Le livre s’attarde sur d’autres aspects moins spectaculaires de ce transfert bilatéral. Il y a le film Black Skin de 1931, emblème de l’antiracisme soviétique, qui dénonce le ségrégationnisme américain en racontant le cas d’un ouvrier afro-américain confronté au racisme de ses collègues, ou encore le féminisme factuel de la société soviétique, avec des taux d’encadrement féminin que l’Amérique ne connaîtra qu’au tournant du millénaire.
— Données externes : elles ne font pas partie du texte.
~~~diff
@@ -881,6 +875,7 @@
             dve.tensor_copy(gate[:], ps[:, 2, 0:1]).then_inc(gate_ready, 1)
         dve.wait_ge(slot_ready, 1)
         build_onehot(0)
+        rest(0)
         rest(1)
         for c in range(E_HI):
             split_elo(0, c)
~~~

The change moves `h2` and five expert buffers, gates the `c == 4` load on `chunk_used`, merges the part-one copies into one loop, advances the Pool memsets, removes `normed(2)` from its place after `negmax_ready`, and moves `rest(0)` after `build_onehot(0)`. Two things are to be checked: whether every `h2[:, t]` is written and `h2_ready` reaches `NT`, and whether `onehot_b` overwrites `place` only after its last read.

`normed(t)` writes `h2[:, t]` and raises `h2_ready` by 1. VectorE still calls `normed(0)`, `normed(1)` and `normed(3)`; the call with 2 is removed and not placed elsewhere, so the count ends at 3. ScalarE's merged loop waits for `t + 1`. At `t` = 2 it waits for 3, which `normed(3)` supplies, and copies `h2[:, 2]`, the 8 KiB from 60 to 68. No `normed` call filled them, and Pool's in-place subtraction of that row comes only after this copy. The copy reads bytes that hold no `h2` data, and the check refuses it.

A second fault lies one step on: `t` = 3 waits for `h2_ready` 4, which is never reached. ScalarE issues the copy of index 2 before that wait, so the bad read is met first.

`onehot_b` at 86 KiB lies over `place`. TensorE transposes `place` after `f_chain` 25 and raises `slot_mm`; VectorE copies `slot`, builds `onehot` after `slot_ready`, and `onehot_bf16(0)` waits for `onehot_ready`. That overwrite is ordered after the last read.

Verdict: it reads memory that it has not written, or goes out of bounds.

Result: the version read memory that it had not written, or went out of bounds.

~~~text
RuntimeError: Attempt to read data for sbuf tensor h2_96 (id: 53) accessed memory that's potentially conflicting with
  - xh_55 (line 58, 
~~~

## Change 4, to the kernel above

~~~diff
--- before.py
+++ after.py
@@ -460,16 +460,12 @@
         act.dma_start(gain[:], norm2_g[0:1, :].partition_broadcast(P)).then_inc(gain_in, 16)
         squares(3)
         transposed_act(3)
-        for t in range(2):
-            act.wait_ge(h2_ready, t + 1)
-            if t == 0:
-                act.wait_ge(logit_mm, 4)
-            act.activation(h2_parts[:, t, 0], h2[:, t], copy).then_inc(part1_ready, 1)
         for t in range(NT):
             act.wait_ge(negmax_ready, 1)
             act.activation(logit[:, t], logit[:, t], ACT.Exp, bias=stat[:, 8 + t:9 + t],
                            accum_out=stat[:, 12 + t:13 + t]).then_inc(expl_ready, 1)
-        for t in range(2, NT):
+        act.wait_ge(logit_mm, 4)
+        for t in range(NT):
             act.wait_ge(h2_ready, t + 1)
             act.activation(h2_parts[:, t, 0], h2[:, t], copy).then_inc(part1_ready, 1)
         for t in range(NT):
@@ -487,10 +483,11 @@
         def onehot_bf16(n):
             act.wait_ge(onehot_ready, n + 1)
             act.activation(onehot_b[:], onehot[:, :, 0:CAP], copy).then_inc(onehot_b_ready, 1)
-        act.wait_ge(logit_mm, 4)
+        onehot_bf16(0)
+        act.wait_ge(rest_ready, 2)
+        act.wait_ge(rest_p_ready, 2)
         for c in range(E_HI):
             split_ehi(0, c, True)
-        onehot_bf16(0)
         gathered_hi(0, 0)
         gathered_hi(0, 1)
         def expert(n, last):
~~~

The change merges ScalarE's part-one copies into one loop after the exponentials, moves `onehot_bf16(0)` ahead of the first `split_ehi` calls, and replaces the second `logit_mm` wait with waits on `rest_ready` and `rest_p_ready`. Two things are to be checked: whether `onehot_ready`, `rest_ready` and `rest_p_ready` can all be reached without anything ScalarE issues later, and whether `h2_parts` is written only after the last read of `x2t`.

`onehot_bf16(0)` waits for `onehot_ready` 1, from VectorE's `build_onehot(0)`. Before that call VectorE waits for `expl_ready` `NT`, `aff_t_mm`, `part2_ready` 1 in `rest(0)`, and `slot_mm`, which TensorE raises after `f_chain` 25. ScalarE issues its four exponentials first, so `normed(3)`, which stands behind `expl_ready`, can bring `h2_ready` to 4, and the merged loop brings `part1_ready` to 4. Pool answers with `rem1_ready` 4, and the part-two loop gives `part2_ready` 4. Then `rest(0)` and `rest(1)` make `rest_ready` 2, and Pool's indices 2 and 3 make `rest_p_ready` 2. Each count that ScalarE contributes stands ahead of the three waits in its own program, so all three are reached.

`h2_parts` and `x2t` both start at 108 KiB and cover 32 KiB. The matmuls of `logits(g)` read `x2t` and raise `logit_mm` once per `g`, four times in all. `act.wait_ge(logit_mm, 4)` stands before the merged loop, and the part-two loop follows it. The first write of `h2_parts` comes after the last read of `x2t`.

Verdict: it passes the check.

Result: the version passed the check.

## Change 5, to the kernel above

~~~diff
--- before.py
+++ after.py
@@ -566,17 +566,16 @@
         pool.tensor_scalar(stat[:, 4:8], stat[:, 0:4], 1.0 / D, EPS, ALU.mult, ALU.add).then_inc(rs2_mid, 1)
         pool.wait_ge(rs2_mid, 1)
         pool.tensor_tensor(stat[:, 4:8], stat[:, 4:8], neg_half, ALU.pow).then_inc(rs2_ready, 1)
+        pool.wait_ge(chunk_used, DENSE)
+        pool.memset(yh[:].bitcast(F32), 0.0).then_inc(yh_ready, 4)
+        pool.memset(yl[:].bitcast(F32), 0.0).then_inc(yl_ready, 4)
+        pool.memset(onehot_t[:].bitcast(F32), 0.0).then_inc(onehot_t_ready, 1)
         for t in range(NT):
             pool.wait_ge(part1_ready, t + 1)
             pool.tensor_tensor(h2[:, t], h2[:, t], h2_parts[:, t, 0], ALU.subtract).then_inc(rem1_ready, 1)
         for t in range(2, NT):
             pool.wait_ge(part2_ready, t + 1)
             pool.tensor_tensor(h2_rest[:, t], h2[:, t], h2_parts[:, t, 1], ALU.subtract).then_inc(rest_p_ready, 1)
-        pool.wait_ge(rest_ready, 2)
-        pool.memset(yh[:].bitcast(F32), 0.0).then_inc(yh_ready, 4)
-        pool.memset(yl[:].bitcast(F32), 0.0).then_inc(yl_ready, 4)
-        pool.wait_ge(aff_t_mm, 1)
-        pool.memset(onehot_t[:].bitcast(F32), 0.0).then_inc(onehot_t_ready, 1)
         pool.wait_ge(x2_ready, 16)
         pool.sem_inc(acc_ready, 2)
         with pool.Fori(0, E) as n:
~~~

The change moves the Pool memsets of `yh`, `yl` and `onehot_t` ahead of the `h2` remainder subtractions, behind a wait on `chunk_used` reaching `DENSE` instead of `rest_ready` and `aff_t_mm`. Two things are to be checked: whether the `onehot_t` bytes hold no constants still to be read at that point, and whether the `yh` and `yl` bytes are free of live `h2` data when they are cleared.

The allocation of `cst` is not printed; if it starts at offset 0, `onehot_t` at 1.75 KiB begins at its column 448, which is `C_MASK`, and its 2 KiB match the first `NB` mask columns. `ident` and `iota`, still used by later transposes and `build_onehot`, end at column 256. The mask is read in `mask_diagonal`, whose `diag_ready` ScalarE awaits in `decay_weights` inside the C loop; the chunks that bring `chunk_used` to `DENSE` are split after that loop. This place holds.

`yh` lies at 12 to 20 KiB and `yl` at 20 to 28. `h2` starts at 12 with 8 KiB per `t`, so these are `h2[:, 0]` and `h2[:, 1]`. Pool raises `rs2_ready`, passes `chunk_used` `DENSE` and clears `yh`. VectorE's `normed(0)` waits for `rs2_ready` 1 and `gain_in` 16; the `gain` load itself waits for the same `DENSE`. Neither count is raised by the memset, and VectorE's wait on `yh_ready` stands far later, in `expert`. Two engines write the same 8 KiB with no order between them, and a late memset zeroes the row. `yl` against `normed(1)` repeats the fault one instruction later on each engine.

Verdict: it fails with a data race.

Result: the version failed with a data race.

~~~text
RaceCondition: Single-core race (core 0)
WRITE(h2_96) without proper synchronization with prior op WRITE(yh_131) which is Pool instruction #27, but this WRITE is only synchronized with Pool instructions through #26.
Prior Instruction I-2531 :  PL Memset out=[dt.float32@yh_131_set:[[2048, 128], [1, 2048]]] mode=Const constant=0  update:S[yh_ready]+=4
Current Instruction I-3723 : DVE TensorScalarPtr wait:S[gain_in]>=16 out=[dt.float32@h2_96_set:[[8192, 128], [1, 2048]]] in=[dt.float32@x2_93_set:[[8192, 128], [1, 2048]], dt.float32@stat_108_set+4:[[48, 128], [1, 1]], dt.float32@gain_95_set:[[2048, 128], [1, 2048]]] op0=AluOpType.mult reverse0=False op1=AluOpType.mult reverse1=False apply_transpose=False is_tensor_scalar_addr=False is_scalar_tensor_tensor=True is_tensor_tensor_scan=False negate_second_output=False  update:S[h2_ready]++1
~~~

L’histoire de l’embellissement des usines soviétiques entre les années 1930 et 1950 mérite également l’attention. Maria C. Taylor détaille comment, au-delà de l’image communément admise d’un embellissement superficiel, variante végétale du néoclassicisme stalinien, la doctrine de l’architecte Ivan Nikolaïev en matière de végétalisation des pôles industriels reflétait une véritable approche holistique, allant jusqu’à planifier l’orientation des usines, leur intégration au tissu urbain, leur taille et la préservation des arbres existants. Là encore, les Soviétiques se révèlent être les précurseurs d’une sensibilité que l’Occident ne découvrira que bien plus tard, dans la seconde moitié du 20e siècle et à la suite de la crise pétrolière.

Detroit Moscow Detroit dépeint un monde certes déjà globalisé, mais pas encore bipolaire, où les deux nations n’ont pas encore basculé dans une doctrine de guerre perpétuelle que même l’effondrement de l’Union soviétique ne parviendra pas à juguler. Cette Amérique travailleuse, progressiste, moderniste est autant le sujet du livre que le fantôme de l’empire soviétique.

Jean-Louis Cohen, quant à lui, n’a jamais vu ce livre publié. Sa mort soudaine cet été fait de ce livre une sorte de testament intellectuel. Un plaidoyer pour la révocation des grands récits historiographiques figés dans les doxas nationales, au profit d’une histoire transnationale et d’un matérialisme libéré de ses ancrages idéologiques.